La esperanza no es una posesión, es una orientación, una disposición desde lo más íntimo, más propio, más verdadero de uno mismo: el corazón. Como una flecha busca su anclaje “más allá del horizonte”, más allá de lo inmediato, trascendiendo lo que experimentamos aquí y ahora, y ahí, en ese horizonte último, confía el sentido de su existencia por encima de las vicisitudes de la propia historia, de las circunstancias, de las desesperanzas. No solo esperando que “esto acabará bien”, sino con la certeza de que acabe como acabe, sea como sea este tránsito, es posible saber que tiene sentido, que merece la pena seguir intentando. Esta es la esperanza que no defrauda, pero esta esperanza se recibe, reclama su dimensión trascendente, teologal, porque el sentido de nuestra existencia lo recibimos de Aquel que la alumbró con un propósito, con una finalidad. No se trata de un añadido, de algo externo que se sobrepone sobre nuestra naturaleza. La esperanza teologal toma realidad al entretejerse con esa esperanza antropológica que hemos reconocido como dimensión constitutiva del ser humano y su gran posibilidad.
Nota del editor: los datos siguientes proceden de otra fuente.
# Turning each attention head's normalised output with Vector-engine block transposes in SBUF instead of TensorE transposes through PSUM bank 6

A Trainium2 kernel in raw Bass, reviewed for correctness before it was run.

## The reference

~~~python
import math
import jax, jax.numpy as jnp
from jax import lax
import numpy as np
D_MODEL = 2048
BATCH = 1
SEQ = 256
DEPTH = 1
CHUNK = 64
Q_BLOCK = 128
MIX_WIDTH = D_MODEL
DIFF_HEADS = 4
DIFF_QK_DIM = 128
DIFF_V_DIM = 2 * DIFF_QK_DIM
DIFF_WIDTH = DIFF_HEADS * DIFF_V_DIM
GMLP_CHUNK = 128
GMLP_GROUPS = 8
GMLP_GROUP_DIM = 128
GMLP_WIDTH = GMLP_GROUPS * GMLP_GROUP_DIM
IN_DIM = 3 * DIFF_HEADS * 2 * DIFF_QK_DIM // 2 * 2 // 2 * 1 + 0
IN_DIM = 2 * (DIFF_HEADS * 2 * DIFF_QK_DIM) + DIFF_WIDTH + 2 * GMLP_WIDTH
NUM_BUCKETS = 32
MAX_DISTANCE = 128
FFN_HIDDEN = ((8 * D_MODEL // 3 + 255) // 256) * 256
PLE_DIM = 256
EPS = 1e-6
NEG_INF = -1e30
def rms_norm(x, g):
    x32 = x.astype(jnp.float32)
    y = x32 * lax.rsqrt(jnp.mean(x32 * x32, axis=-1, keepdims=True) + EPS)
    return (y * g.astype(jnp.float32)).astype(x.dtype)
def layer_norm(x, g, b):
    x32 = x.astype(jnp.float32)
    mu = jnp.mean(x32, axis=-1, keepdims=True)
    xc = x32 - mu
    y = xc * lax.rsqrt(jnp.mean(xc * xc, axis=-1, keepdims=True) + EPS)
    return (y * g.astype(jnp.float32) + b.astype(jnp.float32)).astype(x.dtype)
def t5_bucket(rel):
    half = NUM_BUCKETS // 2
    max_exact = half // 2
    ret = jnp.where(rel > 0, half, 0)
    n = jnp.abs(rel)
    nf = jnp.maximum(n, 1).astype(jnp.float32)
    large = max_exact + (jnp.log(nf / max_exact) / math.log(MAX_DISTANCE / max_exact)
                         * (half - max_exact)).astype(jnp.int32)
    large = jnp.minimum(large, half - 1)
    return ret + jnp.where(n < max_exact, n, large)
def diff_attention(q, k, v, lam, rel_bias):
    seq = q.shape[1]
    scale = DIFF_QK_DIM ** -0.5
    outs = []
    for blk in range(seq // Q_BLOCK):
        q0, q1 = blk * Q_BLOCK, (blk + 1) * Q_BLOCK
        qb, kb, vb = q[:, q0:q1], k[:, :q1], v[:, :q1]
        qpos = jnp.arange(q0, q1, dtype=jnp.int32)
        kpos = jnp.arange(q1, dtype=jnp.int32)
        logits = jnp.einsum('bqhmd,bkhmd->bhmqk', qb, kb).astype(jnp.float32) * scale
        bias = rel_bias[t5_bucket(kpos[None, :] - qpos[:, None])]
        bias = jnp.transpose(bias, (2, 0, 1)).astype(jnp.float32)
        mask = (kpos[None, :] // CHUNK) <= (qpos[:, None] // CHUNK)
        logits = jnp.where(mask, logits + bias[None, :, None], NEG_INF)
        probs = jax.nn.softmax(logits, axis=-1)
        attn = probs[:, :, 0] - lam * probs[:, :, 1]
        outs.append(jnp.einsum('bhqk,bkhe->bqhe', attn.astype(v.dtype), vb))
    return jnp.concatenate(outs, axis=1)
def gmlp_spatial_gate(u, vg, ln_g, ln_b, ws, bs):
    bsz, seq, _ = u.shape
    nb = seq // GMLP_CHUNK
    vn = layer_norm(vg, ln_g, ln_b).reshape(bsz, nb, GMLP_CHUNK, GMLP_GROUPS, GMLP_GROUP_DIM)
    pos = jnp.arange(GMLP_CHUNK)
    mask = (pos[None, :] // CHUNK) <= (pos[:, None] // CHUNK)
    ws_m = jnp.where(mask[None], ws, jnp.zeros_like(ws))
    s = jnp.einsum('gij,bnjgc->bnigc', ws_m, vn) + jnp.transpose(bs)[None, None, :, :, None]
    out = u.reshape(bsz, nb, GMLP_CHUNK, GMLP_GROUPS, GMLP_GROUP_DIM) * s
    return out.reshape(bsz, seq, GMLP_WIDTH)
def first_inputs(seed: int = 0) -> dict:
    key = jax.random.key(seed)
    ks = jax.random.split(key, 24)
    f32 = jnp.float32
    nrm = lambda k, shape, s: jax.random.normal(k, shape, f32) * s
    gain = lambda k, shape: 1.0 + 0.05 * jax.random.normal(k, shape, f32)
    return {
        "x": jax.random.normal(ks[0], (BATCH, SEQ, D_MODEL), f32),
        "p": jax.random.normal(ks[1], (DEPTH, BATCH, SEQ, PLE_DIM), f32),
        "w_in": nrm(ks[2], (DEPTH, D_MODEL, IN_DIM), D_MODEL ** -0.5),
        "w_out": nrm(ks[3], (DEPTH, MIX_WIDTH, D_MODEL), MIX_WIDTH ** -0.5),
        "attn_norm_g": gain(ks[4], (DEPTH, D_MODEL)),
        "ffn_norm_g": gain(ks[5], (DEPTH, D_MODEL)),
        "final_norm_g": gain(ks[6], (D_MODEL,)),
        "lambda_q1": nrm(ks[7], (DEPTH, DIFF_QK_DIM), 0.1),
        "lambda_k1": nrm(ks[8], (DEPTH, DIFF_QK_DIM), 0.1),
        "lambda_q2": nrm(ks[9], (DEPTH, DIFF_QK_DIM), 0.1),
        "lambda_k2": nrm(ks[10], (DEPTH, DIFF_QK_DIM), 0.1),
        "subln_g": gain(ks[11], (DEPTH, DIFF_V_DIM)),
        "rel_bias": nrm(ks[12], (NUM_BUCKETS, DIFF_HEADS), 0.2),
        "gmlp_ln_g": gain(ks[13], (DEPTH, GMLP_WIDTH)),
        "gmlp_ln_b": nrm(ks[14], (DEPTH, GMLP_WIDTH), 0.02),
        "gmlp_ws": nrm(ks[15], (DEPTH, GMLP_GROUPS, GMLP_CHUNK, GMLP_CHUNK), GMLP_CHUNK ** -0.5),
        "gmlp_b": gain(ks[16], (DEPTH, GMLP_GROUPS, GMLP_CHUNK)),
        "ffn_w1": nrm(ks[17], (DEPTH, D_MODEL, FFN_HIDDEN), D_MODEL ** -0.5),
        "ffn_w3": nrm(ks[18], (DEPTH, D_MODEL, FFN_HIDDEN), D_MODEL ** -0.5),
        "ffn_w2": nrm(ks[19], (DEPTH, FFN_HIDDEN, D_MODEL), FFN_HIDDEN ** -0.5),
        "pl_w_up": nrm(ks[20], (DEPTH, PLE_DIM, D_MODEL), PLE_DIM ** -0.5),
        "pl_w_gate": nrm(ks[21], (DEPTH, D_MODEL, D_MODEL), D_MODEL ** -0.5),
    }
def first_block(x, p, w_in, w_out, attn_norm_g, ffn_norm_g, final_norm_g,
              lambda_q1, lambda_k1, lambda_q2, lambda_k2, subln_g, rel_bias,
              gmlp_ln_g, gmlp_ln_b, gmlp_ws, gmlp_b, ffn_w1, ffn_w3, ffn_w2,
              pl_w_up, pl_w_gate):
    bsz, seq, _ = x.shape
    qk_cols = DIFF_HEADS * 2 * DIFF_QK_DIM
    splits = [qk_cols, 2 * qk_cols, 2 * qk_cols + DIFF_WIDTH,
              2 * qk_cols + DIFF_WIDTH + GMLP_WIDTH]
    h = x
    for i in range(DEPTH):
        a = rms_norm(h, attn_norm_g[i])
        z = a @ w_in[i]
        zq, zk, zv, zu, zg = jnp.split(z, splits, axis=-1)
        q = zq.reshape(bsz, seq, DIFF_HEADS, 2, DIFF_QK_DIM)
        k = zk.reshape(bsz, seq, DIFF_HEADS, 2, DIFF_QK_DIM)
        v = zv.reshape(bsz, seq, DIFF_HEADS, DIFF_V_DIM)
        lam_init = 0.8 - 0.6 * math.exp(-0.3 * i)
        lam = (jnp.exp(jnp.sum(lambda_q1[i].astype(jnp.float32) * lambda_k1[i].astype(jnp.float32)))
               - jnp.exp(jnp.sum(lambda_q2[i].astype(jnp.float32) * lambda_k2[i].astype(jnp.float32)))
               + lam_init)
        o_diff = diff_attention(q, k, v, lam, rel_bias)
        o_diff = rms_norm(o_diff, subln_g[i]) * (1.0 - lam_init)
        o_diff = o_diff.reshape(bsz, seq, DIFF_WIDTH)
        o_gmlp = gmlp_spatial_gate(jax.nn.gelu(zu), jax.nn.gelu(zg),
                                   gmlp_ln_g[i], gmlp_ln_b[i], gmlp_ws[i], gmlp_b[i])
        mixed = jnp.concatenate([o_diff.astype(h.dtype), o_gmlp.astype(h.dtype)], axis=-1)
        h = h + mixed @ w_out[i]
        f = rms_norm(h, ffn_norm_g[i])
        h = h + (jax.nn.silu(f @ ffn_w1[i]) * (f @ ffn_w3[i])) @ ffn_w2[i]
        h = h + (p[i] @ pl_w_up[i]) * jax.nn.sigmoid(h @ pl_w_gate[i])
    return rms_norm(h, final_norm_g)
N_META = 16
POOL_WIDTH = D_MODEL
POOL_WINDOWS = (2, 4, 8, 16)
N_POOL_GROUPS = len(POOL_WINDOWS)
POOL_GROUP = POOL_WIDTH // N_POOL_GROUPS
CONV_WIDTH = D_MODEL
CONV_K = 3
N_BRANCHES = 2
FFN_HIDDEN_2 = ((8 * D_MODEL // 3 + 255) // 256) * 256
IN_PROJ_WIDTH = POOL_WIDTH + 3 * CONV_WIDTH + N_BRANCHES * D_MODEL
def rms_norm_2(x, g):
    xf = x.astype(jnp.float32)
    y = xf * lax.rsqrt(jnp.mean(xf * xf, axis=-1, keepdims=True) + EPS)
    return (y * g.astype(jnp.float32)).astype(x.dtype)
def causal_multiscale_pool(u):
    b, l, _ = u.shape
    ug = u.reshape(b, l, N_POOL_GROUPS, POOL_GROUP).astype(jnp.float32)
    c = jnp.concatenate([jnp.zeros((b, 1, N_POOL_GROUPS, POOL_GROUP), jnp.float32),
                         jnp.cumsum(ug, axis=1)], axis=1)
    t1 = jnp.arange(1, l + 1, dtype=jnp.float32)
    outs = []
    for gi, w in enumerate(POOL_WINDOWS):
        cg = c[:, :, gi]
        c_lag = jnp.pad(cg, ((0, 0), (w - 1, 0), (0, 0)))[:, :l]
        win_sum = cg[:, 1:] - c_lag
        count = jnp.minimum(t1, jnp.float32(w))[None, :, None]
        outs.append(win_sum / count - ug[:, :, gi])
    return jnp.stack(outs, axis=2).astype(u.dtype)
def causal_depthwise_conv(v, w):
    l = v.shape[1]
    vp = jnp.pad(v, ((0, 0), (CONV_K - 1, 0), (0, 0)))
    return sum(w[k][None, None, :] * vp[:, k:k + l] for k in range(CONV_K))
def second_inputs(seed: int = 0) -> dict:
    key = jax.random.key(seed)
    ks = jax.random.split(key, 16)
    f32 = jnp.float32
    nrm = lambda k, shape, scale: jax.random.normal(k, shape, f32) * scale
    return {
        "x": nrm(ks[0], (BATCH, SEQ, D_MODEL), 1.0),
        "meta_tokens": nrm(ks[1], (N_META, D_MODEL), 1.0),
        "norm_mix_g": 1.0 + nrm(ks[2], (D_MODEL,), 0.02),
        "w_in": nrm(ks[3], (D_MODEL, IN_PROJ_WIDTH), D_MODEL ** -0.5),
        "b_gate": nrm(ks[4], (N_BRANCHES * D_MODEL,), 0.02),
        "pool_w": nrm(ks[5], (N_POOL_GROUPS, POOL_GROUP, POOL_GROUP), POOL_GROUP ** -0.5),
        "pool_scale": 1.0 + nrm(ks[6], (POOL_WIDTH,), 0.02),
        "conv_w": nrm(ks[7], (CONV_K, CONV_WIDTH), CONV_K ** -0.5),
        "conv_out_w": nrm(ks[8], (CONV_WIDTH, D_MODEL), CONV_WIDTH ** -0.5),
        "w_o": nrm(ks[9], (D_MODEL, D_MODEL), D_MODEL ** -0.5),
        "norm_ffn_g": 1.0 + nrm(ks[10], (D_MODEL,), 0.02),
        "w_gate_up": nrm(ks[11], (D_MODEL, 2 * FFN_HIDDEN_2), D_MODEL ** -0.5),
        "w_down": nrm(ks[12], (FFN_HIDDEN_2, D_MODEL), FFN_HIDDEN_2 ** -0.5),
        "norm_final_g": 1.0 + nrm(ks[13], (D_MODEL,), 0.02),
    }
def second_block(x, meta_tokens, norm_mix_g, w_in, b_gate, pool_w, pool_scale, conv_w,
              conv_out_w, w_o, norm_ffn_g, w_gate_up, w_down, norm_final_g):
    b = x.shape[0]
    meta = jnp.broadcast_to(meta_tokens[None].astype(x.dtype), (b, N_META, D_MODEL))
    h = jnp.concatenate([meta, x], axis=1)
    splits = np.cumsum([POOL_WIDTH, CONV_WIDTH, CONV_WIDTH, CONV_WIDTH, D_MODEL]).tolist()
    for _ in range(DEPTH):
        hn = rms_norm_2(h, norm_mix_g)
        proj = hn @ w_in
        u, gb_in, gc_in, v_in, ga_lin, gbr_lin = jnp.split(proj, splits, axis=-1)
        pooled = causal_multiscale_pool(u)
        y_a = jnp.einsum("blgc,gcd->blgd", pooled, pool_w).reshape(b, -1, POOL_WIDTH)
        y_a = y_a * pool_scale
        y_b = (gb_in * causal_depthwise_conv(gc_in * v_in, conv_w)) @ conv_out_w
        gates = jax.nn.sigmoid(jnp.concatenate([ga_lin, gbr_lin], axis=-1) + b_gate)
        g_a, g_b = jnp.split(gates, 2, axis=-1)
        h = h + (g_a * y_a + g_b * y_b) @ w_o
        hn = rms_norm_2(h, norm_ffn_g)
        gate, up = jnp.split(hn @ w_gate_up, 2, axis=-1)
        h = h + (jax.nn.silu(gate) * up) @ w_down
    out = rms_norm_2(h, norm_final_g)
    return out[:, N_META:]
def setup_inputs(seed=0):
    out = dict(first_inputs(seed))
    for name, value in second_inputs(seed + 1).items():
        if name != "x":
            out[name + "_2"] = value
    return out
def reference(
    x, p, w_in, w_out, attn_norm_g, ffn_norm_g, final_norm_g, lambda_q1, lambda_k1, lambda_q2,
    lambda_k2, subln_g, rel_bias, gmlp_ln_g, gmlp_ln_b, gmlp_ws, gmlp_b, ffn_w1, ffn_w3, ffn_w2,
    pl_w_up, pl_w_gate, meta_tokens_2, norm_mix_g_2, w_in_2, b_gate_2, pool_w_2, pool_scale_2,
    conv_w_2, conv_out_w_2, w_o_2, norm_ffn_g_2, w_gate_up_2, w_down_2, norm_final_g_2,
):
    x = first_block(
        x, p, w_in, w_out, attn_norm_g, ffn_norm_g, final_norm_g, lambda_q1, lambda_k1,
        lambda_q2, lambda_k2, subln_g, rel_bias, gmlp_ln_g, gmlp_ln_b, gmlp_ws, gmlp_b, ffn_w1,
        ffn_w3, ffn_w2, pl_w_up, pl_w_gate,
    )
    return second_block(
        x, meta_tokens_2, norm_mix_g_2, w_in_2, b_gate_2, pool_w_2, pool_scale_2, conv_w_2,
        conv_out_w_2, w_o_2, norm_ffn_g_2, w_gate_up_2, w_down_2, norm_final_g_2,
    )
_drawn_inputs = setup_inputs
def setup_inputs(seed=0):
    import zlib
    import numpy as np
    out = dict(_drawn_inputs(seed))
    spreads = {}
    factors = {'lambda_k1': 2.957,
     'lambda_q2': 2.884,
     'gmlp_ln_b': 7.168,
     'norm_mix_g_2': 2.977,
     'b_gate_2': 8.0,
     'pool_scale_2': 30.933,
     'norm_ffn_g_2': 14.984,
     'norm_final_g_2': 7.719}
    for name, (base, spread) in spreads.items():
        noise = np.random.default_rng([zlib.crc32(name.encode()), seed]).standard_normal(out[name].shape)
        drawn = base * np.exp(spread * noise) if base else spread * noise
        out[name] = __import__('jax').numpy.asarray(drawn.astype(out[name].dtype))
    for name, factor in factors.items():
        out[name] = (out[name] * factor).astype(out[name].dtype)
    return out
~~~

1.Una esperanza encarnada, crucificada y resucitada
La esperanza teologal refiere nuestra existencia a Alguien, con mayúsculas, sabiendo que de Él podemos aguardarlo todo, y en Él abandonarnos con absoluta confianza. Por esta razón, el creyente sabe que la esperanza es un don, que se nos oferta y se nos regala cada día, que aguarda que lo acojamos y le permitamos ser uno de los dinamismos fundamentales de nuestra existencia no solo humana, sino cristiana, pero que no hay que confundir simplemente con el optimismo, la creatividad o incluso la resiliencia, aunque arrastre un poco de todo ello consigo.
La esperanza, como la vida misma, se despliega dialécticamente en procesos de vida, muerte y resurrección. Nuestra esperanza encarnada, llamada a ser configurada con “Cristo, nuestra esperanza”, la vivimos tantas veces como esperanza crucificada y, al mismo tiempo, destinada ser transfigurada y plenificada por la resurrección.
En este tiempo se hace más fuerte, más necesaria, más radical la invitación a abrazar la paradoja de la esperanza cristiana, a “esperar” más allá de la expectación de ser liberados finalmente de esta u otra situación: esperar para la vida, pero esperar también para la muerte; esperar “para aquí y ahora”, pero también esperar “con largo alcance”; esperar para nosotros, pero -y sobre todo- esperar para otros.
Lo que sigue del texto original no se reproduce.